「ジョン いいか?みんな少しはサイコパスなんだ。あんたも俺も、まあ俺は明らかだが」狂気を装ってブロードムア病院に入院させられたトニーはこう語る。ここでは、80万ビュー及ぶ Jon Ronson のTED講演を訳し、正気と狂気の間にあるグレー・ゾーンについて理解する。
要約
狂気と正気を確実に分ける一線はあるのでしょうか?『サイコパスを探せ! 「狂気」をめぐる冒険』の著者ジョン・ロンスンが,身の毛もよだつような話を通して,正気と狂気の間にあるグレー・ゾーンを明らかにしていきます。
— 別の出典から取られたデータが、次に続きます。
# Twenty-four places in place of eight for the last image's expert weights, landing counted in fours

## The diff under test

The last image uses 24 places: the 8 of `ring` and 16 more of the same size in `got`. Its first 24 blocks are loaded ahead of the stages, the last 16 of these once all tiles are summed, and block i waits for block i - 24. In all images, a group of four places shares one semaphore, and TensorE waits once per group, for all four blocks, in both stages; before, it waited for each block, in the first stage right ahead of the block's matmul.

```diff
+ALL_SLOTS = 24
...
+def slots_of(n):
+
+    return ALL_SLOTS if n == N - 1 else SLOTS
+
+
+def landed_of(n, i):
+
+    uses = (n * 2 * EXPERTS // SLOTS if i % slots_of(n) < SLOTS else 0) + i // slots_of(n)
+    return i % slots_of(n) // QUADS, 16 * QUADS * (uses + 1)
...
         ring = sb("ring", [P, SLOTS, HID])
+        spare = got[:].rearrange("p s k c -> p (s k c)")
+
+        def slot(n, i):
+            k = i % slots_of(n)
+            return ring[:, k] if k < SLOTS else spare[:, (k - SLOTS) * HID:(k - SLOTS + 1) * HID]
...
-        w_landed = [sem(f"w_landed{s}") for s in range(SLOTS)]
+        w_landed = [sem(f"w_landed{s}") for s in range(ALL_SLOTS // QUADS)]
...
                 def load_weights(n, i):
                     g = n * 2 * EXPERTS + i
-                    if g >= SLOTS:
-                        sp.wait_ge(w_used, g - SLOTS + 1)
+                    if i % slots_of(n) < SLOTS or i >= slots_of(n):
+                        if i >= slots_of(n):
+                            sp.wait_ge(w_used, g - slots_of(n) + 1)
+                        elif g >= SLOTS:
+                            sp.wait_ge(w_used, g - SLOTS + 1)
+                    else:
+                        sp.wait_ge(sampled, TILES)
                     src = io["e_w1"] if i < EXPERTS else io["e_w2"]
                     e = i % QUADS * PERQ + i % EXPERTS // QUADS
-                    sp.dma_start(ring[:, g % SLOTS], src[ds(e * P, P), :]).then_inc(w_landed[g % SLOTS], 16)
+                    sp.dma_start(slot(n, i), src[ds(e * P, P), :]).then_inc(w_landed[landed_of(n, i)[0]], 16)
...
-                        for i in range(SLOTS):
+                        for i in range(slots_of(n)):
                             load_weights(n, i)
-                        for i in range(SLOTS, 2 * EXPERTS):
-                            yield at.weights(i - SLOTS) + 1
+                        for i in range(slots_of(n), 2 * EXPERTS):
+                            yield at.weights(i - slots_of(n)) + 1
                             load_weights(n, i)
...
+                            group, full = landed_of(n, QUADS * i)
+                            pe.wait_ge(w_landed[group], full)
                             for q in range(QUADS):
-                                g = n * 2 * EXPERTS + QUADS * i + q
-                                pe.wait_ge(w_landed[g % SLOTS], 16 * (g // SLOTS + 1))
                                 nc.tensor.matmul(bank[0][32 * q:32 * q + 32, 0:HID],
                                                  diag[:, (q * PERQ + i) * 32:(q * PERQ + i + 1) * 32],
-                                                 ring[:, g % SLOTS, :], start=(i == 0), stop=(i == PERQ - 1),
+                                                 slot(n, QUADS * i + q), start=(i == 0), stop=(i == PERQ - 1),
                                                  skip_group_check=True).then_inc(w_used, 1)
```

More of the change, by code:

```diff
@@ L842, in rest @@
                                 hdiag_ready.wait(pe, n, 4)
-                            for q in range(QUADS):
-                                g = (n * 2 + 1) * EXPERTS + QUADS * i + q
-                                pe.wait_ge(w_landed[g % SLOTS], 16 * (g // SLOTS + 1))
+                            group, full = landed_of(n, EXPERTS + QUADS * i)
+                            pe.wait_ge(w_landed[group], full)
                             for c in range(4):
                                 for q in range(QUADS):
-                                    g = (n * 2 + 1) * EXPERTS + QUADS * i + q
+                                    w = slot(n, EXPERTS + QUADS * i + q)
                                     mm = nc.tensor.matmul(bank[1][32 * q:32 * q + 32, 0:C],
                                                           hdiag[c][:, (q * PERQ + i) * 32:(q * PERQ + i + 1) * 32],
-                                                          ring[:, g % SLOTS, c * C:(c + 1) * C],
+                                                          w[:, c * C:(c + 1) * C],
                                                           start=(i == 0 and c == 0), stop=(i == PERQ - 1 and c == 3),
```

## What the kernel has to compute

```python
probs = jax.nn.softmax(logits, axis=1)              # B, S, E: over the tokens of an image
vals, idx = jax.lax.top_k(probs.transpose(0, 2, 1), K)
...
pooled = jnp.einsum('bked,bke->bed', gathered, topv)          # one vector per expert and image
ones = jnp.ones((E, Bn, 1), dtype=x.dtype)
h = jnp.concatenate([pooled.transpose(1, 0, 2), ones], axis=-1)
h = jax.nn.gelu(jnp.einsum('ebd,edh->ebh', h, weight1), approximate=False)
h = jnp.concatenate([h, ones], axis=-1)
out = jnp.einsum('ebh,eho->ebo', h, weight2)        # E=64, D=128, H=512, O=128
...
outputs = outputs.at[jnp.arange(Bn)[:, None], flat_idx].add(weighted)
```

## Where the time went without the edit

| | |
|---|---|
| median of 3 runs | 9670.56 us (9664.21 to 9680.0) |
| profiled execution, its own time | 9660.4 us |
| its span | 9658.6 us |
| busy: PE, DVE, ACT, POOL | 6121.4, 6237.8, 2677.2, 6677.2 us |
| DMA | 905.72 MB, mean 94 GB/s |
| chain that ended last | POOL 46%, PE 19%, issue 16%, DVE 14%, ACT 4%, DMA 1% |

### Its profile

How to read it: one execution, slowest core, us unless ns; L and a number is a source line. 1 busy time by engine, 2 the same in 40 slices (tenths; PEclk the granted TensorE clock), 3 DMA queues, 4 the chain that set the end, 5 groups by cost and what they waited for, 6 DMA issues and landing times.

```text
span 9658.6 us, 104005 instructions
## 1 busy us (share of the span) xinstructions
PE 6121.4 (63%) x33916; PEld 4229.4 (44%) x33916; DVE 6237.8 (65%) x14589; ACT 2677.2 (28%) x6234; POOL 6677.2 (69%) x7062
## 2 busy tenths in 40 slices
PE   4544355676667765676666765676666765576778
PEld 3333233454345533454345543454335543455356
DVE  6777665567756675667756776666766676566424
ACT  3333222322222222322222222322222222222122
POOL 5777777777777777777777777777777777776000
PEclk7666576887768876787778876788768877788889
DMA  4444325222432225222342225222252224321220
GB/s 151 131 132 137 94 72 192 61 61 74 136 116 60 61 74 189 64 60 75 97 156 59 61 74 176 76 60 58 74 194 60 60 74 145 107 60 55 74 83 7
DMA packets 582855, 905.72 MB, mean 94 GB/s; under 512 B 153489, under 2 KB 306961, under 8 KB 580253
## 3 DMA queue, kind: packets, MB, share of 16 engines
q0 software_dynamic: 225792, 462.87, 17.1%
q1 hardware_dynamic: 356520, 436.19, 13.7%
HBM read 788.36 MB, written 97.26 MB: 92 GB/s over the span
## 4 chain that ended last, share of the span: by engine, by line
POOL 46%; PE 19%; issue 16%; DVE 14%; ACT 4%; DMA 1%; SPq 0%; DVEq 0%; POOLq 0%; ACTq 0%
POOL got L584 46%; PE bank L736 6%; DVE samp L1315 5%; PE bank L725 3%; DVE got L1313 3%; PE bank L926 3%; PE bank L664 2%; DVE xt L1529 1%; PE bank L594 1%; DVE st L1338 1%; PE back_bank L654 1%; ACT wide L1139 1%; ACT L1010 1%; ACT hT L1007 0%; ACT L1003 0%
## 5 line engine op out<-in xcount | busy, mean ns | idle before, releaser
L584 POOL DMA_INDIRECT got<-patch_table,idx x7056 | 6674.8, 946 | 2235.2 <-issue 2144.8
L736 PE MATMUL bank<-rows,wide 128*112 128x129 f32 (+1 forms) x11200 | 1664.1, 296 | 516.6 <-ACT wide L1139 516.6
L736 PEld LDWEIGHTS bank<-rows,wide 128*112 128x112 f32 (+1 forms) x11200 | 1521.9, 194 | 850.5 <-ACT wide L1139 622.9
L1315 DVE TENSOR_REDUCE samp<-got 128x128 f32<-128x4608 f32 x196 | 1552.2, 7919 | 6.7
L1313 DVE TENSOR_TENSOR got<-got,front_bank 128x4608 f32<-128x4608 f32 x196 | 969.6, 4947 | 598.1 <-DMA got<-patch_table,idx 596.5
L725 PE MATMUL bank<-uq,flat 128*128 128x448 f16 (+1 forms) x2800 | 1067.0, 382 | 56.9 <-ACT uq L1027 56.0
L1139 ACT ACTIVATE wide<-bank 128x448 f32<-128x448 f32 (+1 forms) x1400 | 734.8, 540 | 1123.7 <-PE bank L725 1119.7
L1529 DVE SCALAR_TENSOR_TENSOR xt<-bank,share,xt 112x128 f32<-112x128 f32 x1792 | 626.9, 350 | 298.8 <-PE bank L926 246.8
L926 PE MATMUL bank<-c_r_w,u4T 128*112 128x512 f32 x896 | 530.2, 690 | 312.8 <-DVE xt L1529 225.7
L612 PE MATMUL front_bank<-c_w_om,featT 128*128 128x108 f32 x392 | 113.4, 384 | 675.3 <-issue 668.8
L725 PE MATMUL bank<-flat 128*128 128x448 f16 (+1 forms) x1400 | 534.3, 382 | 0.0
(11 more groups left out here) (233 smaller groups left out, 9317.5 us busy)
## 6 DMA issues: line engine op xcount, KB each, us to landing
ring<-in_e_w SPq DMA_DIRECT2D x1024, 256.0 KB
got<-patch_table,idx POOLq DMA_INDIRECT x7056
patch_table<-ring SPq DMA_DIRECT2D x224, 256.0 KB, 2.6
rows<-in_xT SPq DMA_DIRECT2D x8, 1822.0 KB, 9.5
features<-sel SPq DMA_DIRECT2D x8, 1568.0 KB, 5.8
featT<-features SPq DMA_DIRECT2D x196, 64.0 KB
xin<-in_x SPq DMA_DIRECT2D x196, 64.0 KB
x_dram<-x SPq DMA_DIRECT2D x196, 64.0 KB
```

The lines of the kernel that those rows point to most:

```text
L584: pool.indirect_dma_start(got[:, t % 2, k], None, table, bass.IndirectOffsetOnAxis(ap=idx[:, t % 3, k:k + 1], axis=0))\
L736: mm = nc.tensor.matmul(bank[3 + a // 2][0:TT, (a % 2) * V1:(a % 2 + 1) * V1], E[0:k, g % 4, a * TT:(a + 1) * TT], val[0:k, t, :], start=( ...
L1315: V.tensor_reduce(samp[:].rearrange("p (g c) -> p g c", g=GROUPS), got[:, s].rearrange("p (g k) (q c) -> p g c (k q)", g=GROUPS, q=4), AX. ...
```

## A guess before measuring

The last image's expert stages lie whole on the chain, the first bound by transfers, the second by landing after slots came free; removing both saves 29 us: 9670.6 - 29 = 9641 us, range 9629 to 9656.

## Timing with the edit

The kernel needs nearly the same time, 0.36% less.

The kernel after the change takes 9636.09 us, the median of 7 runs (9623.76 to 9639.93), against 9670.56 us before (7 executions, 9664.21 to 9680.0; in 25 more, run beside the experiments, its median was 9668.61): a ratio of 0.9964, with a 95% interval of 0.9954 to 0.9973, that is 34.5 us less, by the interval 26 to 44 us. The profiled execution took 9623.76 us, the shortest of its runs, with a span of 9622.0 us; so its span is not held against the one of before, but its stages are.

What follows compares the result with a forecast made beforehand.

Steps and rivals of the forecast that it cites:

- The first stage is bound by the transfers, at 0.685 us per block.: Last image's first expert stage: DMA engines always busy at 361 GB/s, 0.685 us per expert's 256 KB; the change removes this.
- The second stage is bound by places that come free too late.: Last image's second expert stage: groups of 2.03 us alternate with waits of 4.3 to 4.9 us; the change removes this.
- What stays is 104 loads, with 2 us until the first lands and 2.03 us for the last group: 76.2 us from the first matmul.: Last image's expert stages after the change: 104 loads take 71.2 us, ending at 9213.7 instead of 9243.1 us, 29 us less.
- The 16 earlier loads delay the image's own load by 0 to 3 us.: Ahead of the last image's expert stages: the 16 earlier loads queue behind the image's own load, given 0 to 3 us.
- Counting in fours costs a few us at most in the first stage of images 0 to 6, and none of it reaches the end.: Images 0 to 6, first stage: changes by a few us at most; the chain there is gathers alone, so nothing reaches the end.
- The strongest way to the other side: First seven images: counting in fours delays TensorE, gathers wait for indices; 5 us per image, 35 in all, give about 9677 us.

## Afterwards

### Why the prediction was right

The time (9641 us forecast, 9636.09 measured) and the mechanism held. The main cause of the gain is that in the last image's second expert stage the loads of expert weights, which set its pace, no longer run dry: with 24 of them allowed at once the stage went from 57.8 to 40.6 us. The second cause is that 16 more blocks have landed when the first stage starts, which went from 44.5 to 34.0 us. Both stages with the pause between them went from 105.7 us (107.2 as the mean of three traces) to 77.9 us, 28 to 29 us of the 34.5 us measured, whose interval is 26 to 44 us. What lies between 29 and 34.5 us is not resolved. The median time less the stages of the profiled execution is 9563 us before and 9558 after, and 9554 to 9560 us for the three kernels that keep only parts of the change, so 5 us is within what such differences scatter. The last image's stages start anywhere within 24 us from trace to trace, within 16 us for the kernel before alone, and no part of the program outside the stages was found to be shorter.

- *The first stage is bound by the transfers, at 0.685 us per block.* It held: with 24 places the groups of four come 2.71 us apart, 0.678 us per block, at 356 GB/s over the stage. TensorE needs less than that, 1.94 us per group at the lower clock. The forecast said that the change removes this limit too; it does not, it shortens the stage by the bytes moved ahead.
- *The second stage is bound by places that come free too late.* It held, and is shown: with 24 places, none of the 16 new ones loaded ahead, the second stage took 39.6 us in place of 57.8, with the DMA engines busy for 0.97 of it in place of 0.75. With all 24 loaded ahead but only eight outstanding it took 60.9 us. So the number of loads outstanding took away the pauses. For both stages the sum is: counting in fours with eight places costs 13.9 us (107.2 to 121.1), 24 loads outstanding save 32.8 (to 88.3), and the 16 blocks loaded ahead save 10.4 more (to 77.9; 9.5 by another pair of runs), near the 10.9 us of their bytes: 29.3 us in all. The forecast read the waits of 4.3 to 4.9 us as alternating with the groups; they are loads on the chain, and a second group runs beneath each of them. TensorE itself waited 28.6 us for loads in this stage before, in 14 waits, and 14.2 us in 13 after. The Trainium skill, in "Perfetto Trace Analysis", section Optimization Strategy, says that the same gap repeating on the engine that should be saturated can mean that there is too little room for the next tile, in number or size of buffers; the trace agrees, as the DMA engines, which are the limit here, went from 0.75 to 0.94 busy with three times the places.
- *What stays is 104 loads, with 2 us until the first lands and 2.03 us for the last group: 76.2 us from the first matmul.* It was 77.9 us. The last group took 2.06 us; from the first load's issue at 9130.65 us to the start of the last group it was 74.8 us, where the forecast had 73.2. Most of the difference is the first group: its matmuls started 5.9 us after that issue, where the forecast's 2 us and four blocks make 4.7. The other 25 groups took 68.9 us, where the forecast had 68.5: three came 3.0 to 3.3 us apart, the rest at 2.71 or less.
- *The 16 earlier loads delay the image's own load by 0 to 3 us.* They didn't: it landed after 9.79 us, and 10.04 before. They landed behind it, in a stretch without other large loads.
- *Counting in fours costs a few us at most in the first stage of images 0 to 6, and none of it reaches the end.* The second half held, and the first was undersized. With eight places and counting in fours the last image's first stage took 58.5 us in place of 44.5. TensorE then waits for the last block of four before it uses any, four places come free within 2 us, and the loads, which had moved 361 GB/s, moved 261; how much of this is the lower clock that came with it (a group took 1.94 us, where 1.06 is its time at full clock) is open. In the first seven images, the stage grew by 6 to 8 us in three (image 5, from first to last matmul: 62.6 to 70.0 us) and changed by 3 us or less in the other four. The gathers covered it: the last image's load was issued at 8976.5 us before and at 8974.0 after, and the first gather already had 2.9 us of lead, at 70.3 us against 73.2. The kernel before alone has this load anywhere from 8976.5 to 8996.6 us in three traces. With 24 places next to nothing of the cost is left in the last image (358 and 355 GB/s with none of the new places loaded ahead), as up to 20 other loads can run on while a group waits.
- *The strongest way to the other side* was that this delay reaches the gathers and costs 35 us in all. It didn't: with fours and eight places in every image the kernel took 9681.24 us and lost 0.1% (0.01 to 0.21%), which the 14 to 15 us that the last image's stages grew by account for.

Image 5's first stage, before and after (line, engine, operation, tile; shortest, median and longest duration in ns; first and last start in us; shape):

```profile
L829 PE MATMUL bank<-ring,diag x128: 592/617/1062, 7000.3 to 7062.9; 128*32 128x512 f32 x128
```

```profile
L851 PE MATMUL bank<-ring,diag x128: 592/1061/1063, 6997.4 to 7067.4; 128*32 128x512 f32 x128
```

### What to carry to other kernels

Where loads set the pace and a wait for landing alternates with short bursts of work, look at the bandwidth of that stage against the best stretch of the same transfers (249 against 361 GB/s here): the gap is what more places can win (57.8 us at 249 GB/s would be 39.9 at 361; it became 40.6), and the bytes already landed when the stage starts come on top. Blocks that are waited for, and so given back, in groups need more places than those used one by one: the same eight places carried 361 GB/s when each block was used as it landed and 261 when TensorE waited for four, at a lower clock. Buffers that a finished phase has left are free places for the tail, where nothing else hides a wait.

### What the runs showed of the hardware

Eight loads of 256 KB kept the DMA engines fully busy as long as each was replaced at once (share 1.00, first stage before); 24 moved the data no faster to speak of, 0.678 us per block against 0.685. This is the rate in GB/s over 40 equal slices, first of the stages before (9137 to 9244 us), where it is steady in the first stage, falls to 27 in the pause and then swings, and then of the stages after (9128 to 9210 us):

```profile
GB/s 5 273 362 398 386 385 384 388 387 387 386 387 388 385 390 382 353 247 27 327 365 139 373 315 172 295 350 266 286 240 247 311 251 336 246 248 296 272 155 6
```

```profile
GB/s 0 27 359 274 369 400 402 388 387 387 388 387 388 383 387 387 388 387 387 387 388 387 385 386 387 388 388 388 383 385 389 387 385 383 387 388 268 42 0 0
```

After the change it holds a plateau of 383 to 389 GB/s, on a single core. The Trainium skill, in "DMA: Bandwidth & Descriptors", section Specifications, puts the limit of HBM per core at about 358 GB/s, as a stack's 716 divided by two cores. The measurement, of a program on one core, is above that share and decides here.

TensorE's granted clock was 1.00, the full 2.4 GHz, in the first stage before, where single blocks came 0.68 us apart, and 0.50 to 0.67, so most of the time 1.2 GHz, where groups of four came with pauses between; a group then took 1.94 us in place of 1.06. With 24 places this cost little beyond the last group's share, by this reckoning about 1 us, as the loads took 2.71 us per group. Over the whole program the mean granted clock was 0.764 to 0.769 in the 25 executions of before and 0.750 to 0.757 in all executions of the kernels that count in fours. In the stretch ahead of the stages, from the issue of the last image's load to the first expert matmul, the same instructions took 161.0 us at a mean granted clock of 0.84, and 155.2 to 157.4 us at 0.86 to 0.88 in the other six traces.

(ライブ・サウンドミックス:ジュリアン・トレジャー アニメーション:エヴァン・グラント)
Jon Ronson is a writer and documentary filmmaker who dips into every flavor of madness, extremism and obsession.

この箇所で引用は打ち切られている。